Monday, March 31, 2008

Update

Super-blogger and Miami Native Perez Hilton posted this update http://perezhilton.com/2008-03-31-things-are-slowly-a-changin to his site on the latest bans being uplifted in Cuba.
This news comes days after Cuban authorities began allowing citizens to purchase DVD players and computers. I'm sure all Cubans, including influential blogger Yoani Sanchez are excited about the historic changes going on in Cuba right now. Click here http://www.desdecuba.com/generationy/ to read her blog for yourself.

Tuesday, March 25, 2008

A Blog for Cuba's New Generacion

The Dalai Lama’s recent assertion that he will relinquish his title if the violence in Tibet does not end sent bloggers worldwide into a flurry, keeping them on the edges of their keyboards making predictions for how China’s strict censorship laws will affect international broadcasts during the Olympics later this year.

But authorities in another communist country are going to great lengths to silence one particular blogger.Yoani Sanchez writes the most popular Cuban blog, "Generacion Y," but when readers on the Caribbean island logged on today, they found an error message instead of Sanchez’s insights on Daily life in communist Cuba. Sanchez received 1.2 million hits to her site in February, the same month long-time dictator Fidel Castro stepped down from power and appointed his brother Raul as the country’s new leader.

Sanchez parodied the younger Castro’s allusions to major improvements in store for Cubans when she wrote “Who is the last in line for a toaster?” reacting to news that Cubans could now purchase some items that have been banned by the government until recently, like DVDs and computers, but would have to wait two more years to buy their own toasters.

Sanchez expressed similar frustration to the New York Times over the continued discouragement of free-thinking in the still communist country.

Luckily for her readers, Sanchez plans to continue writing her blog. She acknowles the new deterrents to the site, but explains that attempts to censor the citizens’ limited Internet access will not keep fans from reading the blog. Sanchez believes that her fans will continue to read because with basic computer skills, they will be able to get around the censors.

Image from canada.com

Tuesday, March 18, 2008

More on the Juicycampus Effect

It looks like I am not the only person disturbed enough by juicycampus to write about it. New York Times writer Richard Morgan wrote a piece addressing some effects of the gossip site on campuses and students. Morgan notes that the site is not limited to harmless gossip, but can hurt students' chances of securing jobs post-graduation, and even create a campus-wide security scare.
Unfortunately, as Morgan also highlights in his article, juicycampus is not legally responsible for any comment posted on the site.
For me, the lack of responsibility juicycampus administrators will face stresses even more the importance for students to take the responsibility on themselves to not support these sites.
As Morgan also emphasizes in his March 16 article, students who continue to post potentially damaging content on juicycampus and Facebook may not fully understand the consequences until the damage happens to them.
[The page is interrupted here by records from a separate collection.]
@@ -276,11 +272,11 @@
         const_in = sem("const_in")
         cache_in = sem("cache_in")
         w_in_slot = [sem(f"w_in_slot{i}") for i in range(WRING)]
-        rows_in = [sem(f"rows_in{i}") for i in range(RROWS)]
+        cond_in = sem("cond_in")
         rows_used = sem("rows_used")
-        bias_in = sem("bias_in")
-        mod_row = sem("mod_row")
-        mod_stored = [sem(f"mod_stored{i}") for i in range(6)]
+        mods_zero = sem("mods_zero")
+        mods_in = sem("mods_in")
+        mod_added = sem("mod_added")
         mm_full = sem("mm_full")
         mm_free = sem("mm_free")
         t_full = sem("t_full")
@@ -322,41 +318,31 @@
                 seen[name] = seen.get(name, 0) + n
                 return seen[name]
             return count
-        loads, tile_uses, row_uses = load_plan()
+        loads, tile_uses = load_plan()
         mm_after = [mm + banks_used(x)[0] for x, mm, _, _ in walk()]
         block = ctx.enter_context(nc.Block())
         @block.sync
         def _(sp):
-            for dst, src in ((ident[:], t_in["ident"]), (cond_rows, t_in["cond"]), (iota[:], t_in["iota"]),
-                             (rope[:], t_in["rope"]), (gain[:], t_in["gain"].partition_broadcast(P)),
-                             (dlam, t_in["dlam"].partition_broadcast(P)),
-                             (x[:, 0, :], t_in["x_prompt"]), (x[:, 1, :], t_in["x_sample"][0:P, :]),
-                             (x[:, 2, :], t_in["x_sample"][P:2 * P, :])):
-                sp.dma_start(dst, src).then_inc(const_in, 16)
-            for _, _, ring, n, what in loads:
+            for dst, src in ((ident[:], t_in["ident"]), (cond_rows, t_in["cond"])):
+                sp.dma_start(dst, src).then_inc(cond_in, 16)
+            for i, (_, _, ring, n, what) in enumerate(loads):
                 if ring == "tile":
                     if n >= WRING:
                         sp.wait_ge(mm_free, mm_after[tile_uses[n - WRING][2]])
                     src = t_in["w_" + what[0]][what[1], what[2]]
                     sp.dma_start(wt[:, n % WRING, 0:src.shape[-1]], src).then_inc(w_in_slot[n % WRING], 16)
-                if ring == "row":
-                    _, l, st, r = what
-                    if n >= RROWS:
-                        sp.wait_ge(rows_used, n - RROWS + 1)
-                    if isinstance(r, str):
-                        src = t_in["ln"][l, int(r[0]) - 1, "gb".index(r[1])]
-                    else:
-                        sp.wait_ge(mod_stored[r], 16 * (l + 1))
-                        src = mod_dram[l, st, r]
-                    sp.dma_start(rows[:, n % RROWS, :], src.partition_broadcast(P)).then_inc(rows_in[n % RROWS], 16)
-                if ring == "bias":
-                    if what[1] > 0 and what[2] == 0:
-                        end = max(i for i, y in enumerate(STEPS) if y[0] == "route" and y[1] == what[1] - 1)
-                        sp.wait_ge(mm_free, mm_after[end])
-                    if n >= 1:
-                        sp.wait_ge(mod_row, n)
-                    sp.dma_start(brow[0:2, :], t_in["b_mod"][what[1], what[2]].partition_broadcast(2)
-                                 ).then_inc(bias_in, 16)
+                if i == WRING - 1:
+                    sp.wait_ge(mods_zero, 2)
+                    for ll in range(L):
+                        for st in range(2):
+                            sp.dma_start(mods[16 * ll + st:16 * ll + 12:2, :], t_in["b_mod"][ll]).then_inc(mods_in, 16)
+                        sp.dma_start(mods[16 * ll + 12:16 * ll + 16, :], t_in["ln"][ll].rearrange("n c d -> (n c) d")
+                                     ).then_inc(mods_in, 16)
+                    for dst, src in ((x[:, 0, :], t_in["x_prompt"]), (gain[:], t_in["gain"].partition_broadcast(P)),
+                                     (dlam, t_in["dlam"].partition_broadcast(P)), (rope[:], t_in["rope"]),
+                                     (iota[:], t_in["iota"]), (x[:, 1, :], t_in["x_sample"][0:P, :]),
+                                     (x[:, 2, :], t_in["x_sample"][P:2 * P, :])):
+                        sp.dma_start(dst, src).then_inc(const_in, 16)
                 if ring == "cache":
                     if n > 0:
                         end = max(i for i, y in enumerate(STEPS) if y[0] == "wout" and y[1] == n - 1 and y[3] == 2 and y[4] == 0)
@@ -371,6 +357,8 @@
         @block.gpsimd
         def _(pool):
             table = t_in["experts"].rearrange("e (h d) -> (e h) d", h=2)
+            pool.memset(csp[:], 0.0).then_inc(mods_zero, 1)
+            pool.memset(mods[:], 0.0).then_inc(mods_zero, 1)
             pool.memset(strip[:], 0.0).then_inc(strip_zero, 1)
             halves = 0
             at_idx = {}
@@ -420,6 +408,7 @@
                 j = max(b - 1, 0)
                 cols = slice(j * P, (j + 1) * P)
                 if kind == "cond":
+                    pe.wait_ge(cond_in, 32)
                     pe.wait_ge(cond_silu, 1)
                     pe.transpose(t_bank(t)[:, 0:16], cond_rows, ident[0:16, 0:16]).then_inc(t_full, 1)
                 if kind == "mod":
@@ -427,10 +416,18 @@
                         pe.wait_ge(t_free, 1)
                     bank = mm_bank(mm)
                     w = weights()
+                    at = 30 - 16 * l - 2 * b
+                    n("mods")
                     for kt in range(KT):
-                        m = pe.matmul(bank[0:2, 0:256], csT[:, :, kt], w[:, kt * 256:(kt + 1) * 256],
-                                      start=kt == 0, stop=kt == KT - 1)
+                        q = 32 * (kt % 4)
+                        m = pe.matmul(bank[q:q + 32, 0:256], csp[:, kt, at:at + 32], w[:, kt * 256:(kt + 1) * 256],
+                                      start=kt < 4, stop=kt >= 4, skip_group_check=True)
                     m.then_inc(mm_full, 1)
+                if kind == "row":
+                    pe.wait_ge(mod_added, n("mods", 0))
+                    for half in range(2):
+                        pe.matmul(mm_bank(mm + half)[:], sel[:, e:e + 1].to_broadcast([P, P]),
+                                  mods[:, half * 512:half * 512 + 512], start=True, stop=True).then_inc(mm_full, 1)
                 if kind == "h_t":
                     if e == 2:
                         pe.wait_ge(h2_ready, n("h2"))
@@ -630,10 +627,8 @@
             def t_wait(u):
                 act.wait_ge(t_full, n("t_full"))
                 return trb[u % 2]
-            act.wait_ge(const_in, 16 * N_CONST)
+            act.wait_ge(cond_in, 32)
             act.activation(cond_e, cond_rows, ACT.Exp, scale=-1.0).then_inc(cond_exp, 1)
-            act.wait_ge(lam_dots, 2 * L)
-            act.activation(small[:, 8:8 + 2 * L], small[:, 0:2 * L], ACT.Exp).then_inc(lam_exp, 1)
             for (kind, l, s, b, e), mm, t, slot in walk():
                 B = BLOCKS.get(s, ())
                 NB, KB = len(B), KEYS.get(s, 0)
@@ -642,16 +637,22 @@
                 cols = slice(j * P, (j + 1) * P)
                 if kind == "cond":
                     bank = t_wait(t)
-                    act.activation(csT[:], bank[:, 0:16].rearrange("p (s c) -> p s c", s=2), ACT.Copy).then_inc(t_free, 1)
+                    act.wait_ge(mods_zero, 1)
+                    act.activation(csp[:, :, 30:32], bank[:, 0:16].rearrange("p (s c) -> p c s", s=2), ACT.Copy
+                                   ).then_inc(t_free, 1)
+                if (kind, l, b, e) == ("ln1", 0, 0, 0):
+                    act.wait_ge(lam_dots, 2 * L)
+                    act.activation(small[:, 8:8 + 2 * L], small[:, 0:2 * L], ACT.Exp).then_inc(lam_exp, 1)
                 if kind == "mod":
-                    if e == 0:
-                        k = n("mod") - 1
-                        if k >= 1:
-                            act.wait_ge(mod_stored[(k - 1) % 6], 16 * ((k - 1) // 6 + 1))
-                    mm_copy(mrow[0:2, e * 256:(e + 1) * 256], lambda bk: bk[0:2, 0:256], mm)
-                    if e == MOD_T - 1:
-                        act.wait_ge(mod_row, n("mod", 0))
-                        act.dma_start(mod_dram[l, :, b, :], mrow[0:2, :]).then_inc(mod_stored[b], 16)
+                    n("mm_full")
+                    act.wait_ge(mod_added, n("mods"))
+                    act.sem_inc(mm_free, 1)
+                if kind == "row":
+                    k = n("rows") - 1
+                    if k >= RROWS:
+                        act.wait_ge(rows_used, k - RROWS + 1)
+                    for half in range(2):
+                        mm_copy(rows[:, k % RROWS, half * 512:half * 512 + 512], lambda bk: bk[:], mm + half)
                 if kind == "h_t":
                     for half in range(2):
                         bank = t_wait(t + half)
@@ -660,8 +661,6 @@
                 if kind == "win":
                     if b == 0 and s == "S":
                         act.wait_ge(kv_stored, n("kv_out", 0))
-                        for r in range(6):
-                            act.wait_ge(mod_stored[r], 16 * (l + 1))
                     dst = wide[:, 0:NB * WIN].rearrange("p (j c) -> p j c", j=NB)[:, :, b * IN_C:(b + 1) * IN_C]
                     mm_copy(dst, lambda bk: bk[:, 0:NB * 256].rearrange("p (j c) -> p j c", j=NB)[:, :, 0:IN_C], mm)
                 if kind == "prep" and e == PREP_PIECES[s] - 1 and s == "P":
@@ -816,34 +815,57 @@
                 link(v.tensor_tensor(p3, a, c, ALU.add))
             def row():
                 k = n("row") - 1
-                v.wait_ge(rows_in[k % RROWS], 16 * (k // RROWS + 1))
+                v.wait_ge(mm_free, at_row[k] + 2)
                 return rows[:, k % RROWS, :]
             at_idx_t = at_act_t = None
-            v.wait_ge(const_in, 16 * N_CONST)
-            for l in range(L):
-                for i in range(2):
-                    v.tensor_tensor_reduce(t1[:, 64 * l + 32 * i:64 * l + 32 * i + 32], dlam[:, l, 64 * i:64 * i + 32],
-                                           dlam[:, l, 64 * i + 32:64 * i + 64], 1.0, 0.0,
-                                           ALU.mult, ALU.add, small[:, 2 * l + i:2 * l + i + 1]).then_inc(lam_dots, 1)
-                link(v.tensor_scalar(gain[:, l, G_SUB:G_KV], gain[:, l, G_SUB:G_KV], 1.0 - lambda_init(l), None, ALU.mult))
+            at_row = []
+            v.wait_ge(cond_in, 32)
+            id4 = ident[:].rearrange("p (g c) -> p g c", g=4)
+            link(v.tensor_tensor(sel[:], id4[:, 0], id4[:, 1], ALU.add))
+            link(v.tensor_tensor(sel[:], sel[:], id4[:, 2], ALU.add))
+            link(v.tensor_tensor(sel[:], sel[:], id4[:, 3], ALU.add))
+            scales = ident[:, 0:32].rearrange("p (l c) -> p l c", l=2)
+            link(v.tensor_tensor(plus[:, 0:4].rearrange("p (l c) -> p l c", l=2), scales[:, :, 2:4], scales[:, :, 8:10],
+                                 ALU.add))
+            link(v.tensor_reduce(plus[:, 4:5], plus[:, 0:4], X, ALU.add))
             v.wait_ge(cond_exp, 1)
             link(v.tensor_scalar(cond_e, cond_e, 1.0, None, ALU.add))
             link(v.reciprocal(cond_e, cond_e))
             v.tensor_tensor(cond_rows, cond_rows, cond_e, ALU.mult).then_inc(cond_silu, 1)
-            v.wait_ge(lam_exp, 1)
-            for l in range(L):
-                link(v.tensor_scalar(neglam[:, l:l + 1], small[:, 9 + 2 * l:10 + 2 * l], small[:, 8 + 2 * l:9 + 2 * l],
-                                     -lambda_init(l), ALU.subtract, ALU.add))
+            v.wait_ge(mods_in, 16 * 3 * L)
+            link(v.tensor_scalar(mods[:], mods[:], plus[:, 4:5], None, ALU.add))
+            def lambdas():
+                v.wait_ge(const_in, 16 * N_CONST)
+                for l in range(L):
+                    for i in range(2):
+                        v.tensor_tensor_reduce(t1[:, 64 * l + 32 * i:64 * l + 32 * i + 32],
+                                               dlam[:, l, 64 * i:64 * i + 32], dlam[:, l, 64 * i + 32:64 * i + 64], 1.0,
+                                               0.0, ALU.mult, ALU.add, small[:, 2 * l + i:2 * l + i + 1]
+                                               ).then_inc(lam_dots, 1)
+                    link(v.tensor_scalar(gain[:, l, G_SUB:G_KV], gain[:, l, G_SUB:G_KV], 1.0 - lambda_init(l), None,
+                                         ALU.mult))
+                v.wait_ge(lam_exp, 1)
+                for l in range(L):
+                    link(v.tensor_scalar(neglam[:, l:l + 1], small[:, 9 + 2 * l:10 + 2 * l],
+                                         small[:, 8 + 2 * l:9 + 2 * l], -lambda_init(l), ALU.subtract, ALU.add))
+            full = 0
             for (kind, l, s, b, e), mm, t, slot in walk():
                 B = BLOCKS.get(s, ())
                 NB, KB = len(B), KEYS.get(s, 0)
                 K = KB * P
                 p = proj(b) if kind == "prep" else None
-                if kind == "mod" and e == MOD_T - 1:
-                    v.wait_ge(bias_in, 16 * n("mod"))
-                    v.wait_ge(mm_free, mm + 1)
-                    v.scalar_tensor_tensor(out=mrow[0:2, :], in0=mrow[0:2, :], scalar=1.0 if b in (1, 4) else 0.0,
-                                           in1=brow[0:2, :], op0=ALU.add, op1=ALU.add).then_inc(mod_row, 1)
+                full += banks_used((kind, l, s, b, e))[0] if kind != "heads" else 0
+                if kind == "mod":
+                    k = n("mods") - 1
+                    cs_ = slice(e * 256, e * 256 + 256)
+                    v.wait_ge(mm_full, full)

A Crash Course in Online Gossip, by Richard Morgan: http://www.nytimes.com/2008/03/16/fashion/16juicy.html?pagewanted=2&_r=1&ref=fashion

Blogging For Better, For Worse

Throughout this semester, my global communications class has explored many of the ways blogs can be used in communications contexts. Marketing and public relations executives constantly find new and exciting ways to take the blog to new levels, and blogging is certainly not limited to theses professionals. Any average person can have his or her own blog, and some of these Average Joes’ blogs have become global phenomena. Unfortunately, even with all their benefits we also use blogs for bad. The dark side of blogging has affected the SMU community in two major ways this academic year.

First, a website called Dirty D Town uploads pictures daily, mostly of SMU students in compromising or manipulated situations. As many students know, most of these pictures are taken from Facebook without permission, and posted out of context along with disparaging comments.

More recently, students can find their friends and their own names on a similar site, juicycampus.com. Even more disturbing with the juicycampus site is that posts are made by students, about students, as opposed to Dirty D Town, which is maintained by an older outsider. What juicycampus lacks in photos, it makes up for with detailed personal attacks, including first and last names. Students who visit the site curious about whether their own name appears on it, and the students who are doing the posting generate hundreds of hits daily, driving more advertising dollars for the sites administrator(s). 

Sites like Dirty D Town and juicycampus present the community with a dilemma. We all want to see what is being said, whether we are the ones posting or the opposition to the existence of the site, but each time someone visits the site or posts a comment, even one condemning the site, it becomes more popular. Ideally, a total boycott of the both sites and any others like it would be the answer, but as we see on a larger scale with tabloids and entertainment blog sites, as a culture, we like to be in each others’ business, celebrity or not. The more damaging the story, the more popular it is.

So of course I think it is important to think about how to get students to boycott sites like Dirty D Town and juicycampus, but isn’t it more important to think about why they got started at all?